L'hypothèse d'une pause de l'Opep+ avait déjà été évoquée la semaine dernière, lorsque Washington avait annoncé, le 23 novembre, le déblocage de réserves stratégiques en coopération avec d'autres grands pays consommateurs, dont la Chine et l'Inde. Joe Biden entendait ainsi faire baisser les prix de l'énergie et ralentir l'inflation.

Des sources ont déclaré lundi à 'Reuters' que certains membres de l'Opep+ craignent que le variant n'aggrave les perspectives du marché pétrolier après la libération de réserves de brut par les Etats-Unis et d'autres pays consommateurs.
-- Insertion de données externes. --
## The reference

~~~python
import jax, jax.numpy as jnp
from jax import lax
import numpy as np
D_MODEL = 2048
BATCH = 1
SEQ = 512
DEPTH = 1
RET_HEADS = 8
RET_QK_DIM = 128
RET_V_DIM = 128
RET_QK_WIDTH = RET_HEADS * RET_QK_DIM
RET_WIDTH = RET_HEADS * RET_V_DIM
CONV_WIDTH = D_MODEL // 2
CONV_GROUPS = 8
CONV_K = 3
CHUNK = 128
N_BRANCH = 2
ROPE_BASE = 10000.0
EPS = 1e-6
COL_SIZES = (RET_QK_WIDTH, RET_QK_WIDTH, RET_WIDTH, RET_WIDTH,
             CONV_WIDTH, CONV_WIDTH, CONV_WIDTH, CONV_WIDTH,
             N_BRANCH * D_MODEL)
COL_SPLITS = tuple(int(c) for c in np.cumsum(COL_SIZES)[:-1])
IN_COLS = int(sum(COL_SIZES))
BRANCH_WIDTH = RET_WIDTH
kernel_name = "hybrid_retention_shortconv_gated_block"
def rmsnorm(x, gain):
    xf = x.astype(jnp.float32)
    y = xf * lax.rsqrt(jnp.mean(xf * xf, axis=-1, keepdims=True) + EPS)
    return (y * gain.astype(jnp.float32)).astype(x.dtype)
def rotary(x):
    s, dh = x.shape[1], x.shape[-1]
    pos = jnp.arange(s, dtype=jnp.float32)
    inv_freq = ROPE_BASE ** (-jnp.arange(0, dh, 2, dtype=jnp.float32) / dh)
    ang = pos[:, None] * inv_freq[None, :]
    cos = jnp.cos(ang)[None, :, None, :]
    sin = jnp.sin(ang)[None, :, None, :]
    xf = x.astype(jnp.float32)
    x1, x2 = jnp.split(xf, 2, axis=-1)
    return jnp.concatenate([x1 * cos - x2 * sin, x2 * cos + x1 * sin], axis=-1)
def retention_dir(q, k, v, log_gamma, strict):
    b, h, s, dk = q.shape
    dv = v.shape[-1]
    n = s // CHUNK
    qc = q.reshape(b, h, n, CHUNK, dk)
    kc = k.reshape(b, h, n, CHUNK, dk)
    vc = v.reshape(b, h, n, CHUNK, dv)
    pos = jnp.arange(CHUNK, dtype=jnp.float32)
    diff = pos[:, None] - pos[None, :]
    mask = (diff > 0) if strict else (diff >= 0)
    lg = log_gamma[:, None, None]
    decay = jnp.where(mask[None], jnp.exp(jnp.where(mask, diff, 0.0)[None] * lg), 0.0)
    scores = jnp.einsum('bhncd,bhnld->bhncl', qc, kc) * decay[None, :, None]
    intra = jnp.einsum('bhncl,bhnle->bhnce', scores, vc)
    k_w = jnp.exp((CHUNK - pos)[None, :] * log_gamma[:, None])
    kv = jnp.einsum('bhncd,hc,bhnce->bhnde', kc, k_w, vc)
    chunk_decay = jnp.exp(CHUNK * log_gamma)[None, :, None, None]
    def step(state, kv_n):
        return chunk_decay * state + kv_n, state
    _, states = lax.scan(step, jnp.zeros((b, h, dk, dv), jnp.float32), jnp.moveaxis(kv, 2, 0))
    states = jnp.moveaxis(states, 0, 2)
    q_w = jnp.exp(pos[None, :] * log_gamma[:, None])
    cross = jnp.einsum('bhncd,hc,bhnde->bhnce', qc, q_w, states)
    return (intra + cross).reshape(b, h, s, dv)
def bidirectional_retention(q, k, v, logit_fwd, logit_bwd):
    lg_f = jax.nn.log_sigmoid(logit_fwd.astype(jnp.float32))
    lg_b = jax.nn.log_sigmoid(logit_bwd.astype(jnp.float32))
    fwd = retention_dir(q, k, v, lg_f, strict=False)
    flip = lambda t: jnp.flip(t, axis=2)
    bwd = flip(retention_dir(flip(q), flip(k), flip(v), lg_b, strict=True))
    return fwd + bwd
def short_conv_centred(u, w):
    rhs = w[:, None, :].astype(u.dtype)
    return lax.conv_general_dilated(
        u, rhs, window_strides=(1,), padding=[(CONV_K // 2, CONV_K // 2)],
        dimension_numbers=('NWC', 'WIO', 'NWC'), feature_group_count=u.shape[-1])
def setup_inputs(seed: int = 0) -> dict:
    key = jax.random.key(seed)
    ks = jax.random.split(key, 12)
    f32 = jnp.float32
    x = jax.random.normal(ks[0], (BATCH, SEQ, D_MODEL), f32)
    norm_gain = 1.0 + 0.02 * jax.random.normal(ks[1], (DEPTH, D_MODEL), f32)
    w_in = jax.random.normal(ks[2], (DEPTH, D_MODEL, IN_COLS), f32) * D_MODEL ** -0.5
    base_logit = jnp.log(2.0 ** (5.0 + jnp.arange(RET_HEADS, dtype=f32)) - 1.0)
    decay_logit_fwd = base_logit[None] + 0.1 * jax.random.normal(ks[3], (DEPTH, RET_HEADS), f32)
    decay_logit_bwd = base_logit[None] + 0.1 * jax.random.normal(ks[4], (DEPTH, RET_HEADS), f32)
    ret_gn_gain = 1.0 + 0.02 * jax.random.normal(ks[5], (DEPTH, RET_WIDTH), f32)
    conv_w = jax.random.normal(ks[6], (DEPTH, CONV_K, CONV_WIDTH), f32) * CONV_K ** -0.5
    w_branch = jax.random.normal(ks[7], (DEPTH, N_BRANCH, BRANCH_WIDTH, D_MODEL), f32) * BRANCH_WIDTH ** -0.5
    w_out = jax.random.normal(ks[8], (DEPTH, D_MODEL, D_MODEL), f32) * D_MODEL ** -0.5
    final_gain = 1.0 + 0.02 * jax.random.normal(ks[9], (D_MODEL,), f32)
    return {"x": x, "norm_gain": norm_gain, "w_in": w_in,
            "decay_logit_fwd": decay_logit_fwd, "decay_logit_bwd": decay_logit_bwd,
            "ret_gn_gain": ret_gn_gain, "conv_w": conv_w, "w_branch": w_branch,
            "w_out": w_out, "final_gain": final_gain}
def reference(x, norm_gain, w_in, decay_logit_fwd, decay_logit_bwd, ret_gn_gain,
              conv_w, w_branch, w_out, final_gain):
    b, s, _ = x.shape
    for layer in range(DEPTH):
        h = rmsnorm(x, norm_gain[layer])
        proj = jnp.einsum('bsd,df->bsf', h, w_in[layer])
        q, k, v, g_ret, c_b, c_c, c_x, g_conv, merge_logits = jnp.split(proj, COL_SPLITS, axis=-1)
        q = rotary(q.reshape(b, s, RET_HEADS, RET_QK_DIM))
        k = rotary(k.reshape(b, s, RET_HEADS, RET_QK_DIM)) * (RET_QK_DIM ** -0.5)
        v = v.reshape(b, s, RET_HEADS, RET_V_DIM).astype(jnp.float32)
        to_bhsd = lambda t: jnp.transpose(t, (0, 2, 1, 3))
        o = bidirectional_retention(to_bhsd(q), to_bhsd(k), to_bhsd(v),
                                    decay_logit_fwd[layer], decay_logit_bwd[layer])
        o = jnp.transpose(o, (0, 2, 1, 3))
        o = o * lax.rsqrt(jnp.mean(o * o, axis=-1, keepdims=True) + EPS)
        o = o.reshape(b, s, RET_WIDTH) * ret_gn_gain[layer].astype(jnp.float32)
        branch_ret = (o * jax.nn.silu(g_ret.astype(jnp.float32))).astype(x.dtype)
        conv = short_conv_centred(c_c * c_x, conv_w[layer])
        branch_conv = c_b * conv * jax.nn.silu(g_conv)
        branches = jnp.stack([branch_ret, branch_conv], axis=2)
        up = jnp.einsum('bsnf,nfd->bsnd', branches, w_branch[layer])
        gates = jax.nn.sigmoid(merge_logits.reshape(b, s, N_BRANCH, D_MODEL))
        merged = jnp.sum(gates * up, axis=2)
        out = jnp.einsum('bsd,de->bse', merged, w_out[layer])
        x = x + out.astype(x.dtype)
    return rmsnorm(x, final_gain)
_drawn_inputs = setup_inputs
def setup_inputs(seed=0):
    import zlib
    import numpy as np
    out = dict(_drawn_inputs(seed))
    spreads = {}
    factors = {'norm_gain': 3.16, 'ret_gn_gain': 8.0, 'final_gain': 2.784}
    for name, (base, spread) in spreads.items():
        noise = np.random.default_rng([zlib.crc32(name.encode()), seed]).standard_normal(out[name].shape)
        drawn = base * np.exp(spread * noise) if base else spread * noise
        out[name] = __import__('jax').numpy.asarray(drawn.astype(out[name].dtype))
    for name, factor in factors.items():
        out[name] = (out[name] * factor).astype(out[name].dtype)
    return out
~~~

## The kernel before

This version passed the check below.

Cependant, d'autres délégués ont déclaré qu'il était trop tôt pour évaluer l'impact d'Omicron, et une source a déclaré que la Russie n'était pas encore inquiète.

Lundi, le ministre saoudien de l'Energie, Abdulaziz bin Salman, a lui aussi déclaré qu'il n'était "pas inquiet" lorsqu'il a été interrogé par des journalistes sur l'impact possible du nouveau variant sur la demande de pétrole. Il cependant indiqué que l'Opep avait reporté de quelques jours ses réunions techniques en vue de la réunion de jeudi, afin de se donner du temps pour évaluer l'impact d'Omicron sur la demande et les prix.